> [Record set]:

============

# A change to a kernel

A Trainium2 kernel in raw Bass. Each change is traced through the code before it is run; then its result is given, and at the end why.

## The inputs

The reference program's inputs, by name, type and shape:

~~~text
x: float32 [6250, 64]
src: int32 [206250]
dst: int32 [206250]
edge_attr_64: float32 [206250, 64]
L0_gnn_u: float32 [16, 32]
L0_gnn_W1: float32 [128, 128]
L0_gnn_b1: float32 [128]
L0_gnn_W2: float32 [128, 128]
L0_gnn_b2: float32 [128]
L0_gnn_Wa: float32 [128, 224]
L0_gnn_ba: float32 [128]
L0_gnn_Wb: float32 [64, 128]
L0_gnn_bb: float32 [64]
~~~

============

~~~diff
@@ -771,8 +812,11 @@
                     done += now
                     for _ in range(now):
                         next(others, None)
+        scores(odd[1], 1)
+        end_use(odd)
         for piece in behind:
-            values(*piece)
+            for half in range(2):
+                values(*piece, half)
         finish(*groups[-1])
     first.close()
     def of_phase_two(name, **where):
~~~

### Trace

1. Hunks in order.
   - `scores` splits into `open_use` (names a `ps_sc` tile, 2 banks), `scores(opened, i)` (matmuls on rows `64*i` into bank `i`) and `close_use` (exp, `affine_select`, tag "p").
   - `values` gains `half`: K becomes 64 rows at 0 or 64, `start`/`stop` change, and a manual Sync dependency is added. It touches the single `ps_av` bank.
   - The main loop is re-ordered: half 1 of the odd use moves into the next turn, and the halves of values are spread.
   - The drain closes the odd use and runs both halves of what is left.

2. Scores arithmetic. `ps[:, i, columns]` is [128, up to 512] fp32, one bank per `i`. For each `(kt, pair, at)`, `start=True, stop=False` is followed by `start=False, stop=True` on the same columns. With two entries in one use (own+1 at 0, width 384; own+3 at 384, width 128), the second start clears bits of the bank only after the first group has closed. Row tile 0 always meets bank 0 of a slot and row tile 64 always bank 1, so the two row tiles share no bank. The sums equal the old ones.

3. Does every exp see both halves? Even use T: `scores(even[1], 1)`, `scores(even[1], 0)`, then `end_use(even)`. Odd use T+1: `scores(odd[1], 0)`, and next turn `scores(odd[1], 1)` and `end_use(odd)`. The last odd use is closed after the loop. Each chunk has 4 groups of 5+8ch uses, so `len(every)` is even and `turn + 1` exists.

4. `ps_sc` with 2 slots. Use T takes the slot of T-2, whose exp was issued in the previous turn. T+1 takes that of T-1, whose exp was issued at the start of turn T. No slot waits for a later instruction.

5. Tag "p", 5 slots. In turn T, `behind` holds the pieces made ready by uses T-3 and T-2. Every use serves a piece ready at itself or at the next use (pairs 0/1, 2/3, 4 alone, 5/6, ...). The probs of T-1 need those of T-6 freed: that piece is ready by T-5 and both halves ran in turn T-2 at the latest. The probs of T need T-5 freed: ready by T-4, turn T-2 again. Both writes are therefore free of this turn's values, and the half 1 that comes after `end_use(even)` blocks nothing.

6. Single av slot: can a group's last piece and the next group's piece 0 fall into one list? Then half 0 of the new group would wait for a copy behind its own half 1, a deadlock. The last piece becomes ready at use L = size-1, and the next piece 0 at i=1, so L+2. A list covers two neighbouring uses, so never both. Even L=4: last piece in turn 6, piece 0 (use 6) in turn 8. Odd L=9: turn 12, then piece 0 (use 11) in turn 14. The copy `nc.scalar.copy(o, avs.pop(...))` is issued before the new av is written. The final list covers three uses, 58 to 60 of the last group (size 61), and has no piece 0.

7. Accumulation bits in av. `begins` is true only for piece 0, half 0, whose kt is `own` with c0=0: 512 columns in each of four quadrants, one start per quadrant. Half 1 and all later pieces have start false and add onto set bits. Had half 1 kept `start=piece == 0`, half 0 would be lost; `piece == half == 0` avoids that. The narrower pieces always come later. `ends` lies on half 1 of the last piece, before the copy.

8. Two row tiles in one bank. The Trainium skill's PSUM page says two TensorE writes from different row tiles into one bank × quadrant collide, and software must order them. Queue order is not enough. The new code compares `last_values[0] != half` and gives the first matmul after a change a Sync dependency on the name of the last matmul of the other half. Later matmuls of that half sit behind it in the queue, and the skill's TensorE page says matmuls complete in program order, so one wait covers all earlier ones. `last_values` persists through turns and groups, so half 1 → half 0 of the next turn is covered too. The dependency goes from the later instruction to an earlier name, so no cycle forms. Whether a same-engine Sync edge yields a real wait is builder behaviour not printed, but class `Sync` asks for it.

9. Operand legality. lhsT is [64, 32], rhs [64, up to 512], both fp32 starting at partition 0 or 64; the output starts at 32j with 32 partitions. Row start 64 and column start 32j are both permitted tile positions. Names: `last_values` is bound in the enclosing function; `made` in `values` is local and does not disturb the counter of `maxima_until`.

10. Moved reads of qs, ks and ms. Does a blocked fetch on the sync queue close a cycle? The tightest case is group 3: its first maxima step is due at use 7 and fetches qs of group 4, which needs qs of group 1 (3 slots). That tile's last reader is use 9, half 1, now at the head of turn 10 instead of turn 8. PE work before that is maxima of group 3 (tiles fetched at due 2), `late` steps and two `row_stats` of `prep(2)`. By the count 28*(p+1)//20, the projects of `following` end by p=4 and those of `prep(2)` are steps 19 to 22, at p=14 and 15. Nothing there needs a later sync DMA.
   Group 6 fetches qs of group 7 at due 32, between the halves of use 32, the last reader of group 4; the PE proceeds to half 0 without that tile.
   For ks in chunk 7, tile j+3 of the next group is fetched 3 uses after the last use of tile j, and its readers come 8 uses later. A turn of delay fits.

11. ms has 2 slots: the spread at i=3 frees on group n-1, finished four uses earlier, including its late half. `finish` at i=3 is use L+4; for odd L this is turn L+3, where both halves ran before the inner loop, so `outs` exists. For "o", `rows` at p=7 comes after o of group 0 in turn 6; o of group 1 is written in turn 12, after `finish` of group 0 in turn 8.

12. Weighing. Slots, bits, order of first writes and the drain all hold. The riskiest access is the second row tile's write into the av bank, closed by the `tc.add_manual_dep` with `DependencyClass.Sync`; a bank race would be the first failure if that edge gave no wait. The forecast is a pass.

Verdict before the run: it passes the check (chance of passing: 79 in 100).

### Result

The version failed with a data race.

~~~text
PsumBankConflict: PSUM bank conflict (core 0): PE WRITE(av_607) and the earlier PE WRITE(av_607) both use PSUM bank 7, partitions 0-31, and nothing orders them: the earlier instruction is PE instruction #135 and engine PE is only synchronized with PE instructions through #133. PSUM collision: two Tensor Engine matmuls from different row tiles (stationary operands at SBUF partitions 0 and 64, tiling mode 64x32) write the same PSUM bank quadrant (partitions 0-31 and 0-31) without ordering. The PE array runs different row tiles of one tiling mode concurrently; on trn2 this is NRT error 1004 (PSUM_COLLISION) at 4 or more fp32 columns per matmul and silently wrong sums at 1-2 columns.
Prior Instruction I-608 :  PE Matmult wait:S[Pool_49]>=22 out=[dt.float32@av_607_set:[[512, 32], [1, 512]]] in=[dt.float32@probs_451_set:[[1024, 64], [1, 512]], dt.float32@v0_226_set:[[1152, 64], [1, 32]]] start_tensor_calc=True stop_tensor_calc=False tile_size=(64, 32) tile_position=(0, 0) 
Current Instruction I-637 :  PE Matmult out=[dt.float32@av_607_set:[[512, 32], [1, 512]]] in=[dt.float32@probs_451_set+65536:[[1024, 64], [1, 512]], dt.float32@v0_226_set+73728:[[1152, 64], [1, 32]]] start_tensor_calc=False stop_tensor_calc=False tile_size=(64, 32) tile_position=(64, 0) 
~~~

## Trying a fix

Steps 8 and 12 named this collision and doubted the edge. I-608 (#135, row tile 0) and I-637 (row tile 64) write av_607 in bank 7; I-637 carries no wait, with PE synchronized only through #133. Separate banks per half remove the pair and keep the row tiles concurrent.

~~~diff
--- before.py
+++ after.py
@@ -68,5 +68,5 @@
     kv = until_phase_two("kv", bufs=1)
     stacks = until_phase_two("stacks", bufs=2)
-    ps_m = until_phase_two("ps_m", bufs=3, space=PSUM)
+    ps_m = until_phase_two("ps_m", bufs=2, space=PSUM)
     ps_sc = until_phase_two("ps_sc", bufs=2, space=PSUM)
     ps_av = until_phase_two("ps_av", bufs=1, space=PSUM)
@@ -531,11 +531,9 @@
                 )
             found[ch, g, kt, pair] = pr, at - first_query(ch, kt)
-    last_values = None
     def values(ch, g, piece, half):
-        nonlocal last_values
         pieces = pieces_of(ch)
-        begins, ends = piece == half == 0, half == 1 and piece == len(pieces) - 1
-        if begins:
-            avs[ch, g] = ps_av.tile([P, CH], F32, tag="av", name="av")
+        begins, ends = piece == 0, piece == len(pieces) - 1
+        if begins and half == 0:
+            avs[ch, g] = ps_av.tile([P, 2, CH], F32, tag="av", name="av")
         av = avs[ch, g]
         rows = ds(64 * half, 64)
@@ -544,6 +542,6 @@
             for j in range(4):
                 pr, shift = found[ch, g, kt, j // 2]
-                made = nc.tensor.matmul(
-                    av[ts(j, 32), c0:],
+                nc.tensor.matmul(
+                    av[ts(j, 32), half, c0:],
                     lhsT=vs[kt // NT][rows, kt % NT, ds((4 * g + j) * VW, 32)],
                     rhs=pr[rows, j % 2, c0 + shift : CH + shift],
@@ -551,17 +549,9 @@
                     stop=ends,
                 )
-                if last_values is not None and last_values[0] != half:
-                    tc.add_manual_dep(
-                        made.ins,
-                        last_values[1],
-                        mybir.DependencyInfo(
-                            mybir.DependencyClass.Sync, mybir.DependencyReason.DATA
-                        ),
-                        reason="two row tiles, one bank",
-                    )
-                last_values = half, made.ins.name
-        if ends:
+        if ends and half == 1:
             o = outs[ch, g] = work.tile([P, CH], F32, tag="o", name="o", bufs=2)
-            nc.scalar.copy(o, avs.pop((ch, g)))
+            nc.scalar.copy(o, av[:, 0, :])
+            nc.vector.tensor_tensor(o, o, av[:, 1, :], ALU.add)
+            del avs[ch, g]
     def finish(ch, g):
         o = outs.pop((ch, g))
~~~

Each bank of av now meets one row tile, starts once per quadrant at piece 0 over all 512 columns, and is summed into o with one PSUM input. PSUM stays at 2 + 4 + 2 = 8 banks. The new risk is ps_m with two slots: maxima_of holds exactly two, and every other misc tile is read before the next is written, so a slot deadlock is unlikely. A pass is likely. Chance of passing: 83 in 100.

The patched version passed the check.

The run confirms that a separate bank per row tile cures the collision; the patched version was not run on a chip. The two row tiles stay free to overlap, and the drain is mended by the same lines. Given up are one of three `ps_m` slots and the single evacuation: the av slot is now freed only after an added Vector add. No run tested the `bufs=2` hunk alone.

============

> [What is being asked]: How many lines in the data above hold the word "spread"? Answer with the number alone.

> [Written answer]: 2